--- Exercise materials Enclosed Below ---

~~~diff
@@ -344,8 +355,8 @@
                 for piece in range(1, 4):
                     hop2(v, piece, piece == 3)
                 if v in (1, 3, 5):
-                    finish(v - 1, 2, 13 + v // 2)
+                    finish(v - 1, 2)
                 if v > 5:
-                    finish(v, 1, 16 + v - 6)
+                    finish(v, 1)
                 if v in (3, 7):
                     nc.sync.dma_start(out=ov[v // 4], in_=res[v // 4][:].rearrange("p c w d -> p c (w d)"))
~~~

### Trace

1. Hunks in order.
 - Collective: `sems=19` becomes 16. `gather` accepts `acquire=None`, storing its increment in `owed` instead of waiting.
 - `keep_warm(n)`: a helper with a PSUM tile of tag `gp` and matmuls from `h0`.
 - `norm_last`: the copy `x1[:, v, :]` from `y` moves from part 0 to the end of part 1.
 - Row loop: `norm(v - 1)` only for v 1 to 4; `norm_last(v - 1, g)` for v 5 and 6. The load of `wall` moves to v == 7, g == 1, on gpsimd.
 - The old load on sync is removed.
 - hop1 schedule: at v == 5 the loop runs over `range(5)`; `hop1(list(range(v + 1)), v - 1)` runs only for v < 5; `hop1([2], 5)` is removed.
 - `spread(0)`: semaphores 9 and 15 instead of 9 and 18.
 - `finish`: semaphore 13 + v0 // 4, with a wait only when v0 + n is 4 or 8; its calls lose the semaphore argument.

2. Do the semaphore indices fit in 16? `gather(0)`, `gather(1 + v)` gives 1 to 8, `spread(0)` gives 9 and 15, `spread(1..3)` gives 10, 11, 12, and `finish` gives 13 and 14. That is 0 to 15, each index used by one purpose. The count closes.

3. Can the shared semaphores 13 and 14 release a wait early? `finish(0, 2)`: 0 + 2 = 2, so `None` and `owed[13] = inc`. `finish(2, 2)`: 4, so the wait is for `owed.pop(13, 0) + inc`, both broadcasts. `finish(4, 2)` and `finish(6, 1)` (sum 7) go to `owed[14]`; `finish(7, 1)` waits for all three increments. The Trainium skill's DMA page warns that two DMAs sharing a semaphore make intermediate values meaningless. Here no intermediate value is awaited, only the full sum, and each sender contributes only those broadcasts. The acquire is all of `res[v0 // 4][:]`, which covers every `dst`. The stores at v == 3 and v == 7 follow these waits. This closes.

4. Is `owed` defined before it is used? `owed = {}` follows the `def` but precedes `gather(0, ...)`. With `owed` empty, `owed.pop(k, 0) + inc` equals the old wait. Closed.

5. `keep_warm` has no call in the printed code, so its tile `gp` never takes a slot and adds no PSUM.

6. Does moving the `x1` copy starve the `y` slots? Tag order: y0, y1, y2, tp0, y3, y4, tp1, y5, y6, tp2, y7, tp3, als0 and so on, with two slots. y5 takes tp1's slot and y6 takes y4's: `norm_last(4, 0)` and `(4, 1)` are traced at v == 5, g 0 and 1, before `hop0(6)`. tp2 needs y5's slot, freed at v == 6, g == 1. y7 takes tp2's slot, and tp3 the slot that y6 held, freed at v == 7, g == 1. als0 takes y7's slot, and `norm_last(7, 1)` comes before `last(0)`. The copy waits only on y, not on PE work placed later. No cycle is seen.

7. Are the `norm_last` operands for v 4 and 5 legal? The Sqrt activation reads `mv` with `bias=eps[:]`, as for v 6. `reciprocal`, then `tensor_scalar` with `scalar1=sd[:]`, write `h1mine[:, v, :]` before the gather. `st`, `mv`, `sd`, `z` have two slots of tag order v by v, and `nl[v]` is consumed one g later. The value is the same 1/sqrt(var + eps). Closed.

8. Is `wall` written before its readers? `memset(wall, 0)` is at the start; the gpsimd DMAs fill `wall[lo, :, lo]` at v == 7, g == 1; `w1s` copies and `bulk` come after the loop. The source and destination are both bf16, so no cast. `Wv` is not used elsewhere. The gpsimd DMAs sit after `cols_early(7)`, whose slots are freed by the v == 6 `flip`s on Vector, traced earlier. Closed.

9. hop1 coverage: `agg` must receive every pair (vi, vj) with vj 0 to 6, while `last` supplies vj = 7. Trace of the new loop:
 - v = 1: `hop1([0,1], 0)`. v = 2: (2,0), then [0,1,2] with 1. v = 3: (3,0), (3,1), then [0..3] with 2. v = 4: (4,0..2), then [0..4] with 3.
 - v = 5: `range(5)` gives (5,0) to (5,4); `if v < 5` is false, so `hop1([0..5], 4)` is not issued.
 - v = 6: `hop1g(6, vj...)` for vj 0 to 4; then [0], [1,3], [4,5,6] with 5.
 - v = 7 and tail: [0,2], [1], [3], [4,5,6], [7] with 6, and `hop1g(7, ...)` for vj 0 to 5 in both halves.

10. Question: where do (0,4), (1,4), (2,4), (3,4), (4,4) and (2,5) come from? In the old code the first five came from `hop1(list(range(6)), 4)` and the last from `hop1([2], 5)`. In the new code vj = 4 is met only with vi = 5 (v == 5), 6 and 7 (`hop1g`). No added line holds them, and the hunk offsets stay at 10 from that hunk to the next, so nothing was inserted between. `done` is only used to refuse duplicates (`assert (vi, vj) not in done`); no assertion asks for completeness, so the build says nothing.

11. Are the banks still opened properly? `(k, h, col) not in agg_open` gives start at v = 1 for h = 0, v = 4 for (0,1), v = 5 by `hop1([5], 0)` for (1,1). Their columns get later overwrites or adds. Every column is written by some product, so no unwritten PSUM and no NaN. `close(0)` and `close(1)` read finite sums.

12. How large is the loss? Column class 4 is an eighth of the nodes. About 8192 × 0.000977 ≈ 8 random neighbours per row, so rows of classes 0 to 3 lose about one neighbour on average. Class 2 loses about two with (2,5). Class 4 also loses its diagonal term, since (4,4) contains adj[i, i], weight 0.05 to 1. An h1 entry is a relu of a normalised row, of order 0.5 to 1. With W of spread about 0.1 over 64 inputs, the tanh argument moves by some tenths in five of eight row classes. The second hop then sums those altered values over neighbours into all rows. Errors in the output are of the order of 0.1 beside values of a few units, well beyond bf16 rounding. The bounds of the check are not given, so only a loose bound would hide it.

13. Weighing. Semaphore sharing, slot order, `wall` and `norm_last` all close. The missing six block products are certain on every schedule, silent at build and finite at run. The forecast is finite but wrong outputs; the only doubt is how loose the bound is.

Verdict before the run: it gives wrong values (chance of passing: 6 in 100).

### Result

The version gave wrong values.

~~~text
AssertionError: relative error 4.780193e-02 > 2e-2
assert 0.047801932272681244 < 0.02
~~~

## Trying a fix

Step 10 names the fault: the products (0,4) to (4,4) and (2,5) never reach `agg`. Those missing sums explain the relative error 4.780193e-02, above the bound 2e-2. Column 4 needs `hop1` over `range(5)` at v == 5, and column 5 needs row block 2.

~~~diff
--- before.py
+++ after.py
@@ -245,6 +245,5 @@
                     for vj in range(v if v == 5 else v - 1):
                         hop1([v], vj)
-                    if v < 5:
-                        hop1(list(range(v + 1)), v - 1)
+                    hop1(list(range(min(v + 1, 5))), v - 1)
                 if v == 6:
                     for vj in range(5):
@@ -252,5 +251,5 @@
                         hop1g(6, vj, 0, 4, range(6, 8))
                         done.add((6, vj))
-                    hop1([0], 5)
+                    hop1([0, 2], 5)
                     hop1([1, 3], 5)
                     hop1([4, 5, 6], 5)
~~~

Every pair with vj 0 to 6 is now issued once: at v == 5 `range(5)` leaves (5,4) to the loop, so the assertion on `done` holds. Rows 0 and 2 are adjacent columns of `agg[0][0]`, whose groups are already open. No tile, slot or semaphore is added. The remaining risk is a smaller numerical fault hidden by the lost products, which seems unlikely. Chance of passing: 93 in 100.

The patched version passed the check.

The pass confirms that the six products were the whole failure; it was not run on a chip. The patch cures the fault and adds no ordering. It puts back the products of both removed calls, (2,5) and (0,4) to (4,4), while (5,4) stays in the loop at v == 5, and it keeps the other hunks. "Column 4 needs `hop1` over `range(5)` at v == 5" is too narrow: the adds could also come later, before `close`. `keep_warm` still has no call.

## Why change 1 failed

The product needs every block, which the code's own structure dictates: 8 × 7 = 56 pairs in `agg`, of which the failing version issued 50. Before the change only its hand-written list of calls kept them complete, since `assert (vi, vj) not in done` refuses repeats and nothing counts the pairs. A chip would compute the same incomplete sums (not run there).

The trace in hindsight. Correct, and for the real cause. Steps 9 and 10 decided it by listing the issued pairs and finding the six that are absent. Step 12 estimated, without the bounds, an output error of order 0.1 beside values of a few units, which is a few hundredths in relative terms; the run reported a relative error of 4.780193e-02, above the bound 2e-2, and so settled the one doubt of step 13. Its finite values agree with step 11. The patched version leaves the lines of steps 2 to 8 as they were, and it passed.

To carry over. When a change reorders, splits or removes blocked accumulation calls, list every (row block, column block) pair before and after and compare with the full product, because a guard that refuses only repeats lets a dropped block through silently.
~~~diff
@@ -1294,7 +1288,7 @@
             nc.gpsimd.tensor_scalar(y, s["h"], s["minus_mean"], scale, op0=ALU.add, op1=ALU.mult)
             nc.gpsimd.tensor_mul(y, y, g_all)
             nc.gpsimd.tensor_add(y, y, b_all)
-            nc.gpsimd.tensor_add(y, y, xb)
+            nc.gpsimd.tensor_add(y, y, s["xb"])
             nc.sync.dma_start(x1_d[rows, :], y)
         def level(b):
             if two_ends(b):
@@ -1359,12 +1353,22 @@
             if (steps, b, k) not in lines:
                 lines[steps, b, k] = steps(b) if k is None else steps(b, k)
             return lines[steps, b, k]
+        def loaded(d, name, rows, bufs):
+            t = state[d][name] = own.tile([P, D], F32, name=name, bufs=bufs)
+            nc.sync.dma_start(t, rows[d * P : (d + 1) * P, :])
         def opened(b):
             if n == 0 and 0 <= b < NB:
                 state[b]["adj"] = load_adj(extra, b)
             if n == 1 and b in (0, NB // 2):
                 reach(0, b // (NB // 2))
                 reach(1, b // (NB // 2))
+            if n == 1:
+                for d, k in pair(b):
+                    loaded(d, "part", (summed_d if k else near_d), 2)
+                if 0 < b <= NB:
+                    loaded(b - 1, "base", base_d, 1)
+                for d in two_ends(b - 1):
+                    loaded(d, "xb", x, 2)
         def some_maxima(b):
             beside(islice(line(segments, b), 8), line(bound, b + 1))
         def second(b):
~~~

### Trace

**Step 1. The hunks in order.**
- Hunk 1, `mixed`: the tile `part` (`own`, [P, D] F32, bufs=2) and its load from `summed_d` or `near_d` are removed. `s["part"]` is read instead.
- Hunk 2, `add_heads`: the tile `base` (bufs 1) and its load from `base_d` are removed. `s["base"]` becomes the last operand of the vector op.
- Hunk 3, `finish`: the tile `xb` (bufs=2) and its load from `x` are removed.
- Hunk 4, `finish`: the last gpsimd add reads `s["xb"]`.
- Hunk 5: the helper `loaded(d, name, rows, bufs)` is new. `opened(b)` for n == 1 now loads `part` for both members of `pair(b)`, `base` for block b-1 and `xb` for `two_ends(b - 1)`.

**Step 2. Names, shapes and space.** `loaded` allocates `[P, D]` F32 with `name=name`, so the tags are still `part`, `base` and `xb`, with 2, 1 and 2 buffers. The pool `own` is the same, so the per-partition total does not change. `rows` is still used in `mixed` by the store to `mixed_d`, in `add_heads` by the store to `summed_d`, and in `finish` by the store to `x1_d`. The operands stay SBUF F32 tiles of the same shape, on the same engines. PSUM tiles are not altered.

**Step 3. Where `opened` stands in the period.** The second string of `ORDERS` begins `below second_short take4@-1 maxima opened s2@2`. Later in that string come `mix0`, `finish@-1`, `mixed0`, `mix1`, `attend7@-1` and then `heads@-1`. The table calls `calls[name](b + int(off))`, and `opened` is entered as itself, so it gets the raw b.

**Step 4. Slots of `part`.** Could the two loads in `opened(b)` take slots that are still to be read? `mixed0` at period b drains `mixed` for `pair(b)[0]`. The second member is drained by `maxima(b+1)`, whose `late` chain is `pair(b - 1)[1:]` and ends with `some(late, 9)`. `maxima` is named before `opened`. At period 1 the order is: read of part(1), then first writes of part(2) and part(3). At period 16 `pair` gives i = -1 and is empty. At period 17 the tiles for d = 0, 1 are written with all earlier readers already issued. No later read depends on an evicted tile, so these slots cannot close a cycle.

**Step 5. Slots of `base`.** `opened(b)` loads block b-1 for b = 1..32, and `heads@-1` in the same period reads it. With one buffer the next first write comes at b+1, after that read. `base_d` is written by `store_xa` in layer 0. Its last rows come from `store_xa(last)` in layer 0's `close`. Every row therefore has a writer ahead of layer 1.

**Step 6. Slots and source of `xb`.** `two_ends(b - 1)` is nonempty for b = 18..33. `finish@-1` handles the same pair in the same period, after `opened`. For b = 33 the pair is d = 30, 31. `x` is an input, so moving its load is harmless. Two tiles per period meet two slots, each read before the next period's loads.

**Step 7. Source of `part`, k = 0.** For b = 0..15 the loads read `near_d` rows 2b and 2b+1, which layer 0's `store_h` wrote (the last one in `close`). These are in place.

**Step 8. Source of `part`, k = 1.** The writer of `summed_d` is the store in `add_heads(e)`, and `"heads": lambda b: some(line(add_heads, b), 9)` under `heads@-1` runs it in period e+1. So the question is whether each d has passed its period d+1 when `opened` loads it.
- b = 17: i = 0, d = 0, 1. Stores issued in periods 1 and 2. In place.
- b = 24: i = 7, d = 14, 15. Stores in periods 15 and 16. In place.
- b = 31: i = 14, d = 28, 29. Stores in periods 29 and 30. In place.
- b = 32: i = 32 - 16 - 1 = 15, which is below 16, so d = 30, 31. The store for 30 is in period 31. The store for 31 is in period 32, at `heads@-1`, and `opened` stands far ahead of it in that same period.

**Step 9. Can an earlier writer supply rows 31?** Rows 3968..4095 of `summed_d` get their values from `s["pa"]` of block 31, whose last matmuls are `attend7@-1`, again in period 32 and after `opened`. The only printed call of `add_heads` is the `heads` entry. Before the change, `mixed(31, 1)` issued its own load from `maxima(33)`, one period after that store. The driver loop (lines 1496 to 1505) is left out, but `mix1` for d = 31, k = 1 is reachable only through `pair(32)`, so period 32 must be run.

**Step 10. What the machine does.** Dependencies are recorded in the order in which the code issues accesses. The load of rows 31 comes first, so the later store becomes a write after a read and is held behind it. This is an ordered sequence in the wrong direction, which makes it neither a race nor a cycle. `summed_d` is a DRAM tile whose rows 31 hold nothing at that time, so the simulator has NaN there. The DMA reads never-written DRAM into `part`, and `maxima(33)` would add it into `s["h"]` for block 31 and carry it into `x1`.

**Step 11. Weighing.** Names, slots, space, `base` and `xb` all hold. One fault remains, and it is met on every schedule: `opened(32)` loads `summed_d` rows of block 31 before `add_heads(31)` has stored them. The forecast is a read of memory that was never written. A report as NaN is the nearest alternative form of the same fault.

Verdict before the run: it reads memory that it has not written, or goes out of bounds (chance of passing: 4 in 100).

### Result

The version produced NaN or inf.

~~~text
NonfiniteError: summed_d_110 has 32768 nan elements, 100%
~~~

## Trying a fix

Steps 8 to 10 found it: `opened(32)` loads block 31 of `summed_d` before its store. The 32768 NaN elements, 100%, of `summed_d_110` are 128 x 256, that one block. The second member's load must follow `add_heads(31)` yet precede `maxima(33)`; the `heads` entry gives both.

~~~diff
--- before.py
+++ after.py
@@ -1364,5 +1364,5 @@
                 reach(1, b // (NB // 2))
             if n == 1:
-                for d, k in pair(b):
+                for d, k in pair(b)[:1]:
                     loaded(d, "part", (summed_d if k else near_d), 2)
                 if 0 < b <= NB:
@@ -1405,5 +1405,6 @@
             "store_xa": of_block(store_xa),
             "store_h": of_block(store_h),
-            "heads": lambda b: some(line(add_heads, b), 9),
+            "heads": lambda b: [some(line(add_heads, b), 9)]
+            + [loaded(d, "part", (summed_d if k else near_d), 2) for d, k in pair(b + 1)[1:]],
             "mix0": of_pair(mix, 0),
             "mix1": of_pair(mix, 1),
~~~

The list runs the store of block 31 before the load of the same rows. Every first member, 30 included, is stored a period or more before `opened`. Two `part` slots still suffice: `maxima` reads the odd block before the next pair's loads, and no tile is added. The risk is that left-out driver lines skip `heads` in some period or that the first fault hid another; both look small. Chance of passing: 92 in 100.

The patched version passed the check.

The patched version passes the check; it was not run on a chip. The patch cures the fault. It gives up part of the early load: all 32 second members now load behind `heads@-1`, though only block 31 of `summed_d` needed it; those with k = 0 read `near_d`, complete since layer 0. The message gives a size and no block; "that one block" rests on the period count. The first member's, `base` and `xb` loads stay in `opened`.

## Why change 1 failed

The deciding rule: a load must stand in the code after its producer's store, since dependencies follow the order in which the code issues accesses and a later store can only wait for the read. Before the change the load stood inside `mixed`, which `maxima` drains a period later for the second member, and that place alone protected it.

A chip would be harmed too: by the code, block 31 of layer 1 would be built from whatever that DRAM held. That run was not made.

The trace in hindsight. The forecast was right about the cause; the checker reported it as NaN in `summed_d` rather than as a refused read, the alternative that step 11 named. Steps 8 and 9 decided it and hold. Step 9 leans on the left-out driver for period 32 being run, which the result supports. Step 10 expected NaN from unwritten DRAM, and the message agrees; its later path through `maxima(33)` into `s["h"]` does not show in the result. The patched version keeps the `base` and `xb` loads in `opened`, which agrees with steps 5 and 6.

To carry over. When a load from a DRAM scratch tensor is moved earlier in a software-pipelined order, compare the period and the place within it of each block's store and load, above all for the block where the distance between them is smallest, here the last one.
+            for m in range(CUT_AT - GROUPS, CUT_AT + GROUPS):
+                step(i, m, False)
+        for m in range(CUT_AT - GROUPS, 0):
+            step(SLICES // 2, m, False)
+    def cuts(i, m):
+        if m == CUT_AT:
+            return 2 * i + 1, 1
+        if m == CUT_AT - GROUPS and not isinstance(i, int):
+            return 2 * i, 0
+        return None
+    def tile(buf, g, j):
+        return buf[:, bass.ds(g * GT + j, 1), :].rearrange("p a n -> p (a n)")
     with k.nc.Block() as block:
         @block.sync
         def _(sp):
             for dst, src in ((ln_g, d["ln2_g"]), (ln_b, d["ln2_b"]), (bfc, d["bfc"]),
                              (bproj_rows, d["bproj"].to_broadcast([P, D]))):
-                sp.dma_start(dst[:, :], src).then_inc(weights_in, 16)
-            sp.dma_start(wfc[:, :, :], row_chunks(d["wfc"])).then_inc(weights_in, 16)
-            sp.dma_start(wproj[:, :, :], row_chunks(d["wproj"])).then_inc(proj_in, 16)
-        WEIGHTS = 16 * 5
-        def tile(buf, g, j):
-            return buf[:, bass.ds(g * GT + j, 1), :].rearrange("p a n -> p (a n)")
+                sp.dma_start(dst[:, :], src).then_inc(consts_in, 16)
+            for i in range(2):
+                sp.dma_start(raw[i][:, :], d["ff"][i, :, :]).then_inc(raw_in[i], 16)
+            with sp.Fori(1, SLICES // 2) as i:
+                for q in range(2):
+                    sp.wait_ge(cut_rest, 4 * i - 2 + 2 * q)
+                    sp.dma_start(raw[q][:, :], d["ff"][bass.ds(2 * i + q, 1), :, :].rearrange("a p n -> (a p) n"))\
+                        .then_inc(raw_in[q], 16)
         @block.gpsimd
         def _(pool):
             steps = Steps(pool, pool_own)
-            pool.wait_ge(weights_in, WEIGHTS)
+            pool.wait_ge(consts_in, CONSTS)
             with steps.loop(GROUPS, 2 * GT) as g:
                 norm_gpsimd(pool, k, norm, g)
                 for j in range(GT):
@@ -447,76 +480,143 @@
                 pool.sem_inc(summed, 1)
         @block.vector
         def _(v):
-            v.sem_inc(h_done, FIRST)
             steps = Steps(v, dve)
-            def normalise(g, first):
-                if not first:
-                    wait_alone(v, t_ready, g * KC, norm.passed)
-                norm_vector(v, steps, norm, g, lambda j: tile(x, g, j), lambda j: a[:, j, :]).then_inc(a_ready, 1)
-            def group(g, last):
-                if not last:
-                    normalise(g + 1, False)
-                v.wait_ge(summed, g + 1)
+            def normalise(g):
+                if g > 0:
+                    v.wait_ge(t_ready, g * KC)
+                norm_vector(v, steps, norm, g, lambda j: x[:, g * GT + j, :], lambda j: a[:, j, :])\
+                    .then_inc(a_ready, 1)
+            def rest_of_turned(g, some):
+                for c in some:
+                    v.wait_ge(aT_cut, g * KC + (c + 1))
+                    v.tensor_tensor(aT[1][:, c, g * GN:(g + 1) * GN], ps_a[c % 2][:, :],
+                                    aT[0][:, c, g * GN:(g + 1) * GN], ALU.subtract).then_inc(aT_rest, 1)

--- End of Enclosed Exercise materials ---

Exercise brief:
Among the entries above, the lines between the ones containing "are in place." and "- b = 24: i = 7, d", inclusive, are to be transcribed exactly. No other line is to be given.

Task answer:
**Step 7. Source of `part`, k = 0.** For b = 0..15 the loads read `near_d` rows 2b and 2b+1, which layer 0's `store_h` wrote (the last one in `close`). These are in place.

**Step 8. Source of `part`, k = 1.** The writer of `summed_d` is the store in `add_heads(e)`, and `"heads": lambda b: some(line(add_heads, b), 9)` under `heads@-1` runs it in period e+1. So the question is whether each d has passed its period d+1 when `opened` loads it.
- b = 17: i = 0, d = 0, 1. Stores issued in periods 1 and 2. In place.
- b = 24: i = 7, d = 14, 15. Stores in periods 15 and 16. In place.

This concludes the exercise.